Your high-five can change the world
Don’t underestimate your social impact.
It’s easy to feel overwhelmed when there’s so much happening around the world. Communities in remote parts of the globe are (literally) dying for help; we kill marine life and our own planet every time we grab our $3 cup of coffee on our way to work because it’s “convenient”; and drug abuse continues to devastate families across continents.
I feel overpowered.
I care deeply about a variety of causes, yet there’s only so much a person can do on his or her own. I’ve recently tasked myself with a daunting challenge of understanding everything there was to know about the use of plastic following a Netflix documentary binge and I feel defeated even though I’ve only barely begun to scratch the surface.
But while we may be inclined to devote a large portion of our attention to worldwide undertakings, there’s also quite a lot to be done on a much smaller scale. And this is where I argue we can have a massive impact.

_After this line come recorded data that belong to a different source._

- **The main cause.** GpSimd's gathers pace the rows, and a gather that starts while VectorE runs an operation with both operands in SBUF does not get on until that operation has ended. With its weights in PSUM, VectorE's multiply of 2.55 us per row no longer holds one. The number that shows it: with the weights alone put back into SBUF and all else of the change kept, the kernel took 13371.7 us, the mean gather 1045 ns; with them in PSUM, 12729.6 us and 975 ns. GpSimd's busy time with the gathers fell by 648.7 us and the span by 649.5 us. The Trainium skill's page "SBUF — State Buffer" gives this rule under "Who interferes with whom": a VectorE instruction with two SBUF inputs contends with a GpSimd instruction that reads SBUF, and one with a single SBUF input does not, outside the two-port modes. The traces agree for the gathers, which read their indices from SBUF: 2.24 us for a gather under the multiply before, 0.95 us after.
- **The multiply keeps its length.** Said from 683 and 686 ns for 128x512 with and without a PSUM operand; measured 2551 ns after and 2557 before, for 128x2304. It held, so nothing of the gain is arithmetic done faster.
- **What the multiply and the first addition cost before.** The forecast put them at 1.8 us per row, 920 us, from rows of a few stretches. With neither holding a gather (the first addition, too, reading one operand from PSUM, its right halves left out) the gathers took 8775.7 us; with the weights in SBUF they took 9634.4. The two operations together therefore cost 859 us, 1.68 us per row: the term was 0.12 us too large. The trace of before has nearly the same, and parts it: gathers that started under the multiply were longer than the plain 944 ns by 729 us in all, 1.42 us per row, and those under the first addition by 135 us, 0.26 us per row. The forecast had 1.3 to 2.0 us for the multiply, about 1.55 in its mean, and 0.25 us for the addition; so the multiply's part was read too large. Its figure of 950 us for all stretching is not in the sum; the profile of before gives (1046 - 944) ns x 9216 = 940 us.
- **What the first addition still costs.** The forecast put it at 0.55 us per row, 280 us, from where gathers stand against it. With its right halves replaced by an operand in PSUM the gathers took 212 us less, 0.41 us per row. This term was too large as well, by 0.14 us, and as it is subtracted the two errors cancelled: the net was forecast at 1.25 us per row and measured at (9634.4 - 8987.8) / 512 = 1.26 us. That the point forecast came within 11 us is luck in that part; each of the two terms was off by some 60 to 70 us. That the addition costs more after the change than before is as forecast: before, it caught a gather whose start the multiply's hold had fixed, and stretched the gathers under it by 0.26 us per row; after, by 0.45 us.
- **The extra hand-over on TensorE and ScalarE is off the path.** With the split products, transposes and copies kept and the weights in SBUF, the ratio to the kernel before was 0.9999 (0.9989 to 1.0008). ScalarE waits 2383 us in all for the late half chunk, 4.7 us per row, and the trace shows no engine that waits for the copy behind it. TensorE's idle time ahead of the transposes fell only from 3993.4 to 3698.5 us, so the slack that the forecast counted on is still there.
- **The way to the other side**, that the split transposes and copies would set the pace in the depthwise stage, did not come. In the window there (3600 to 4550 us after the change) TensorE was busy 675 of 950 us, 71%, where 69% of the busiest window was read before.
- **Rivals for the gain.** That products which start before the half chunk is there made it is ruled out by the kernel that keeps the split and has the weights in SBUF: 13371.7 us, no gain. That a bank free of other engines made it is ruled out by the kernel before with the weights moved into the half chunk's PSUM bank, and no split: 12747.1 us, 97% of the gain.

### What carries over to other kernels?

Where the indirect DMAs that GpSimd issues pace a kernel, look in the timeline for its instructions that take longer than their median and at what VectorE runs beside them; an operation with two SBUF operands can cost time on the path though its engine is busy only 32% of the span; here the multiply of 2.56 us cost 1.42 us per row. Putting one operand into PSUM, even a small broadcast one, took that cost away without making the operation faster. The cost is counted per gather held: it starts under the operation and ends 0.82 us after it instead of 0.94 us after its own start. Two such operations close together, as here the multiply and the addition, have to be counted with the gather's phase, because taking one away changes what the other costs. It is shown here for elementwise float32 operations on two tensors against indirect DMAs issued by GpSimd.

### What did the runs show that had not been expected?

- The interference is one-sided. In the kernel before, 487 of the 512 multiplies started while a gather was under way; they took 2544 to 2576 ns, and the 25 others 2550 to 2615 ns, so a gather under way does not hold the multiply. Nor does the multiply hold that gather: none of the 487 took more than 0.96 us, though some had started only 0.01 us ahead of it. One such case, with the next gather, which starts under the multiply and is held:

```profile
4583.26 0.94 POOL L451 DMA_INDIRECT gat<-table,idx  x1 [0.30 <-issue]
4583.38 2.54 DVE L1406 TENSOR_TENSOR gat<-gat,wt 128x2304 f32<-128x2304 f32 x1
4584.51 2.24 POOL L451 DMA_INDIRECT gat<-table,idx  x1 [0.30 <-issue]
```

The Free Hugs Campaign provides a beautiful precedent of how little our efforts need to be in order to change someone’s life — because, yes, something as benign as a hug can have unexpectedly life-changing effects on others.
For those worried about their personal space being invaded, however, I suggest an even easier alternative: the high-five. 👏
You can spend minutes and hours reading through dozens of studies on the psychological benefits of high-fives researched by experts from around the world, but what I personally believe this human gesture comes down to is the simplest finding of all…
You’re telling someone they matter.
Recently, a colleague of mine shared a piece of information very few people inside our office knew about. A young staffer who hasn’t even been in the company for more than a year had just heavily contributed to our landing a big project somewhere in Asia, yet news of her accomplishment had not been made public even though there was nothing to prevent it from being out there. Five minutes later I walked up to her and high-fived her for it.
What are the odds of this particular high-five having a drastic impact on her personal and/or professional life? Who knows… But that’s what we all need to keep in mind when reaching out to someone: despite not knowing what impact we may have, the chances of our making a positive difference in their life outweigh those of making it worse.
We high-five kids for doing a good job. We high-five teammates at the end of a game — win or lose. We high-five our colleagues for closing a deal. We high-five our friends for making a funny joke. You may think little of that high-five, but the person on the receiving end, well… Who knows what they think?
I’d be willing to bet that deep down, inside, part of them whispered:
“I matter.”
In a society where convenience trumps all, I personally can’t think of anything simpler with limitless implications for those around us. So, with that in mind: who do you high-five?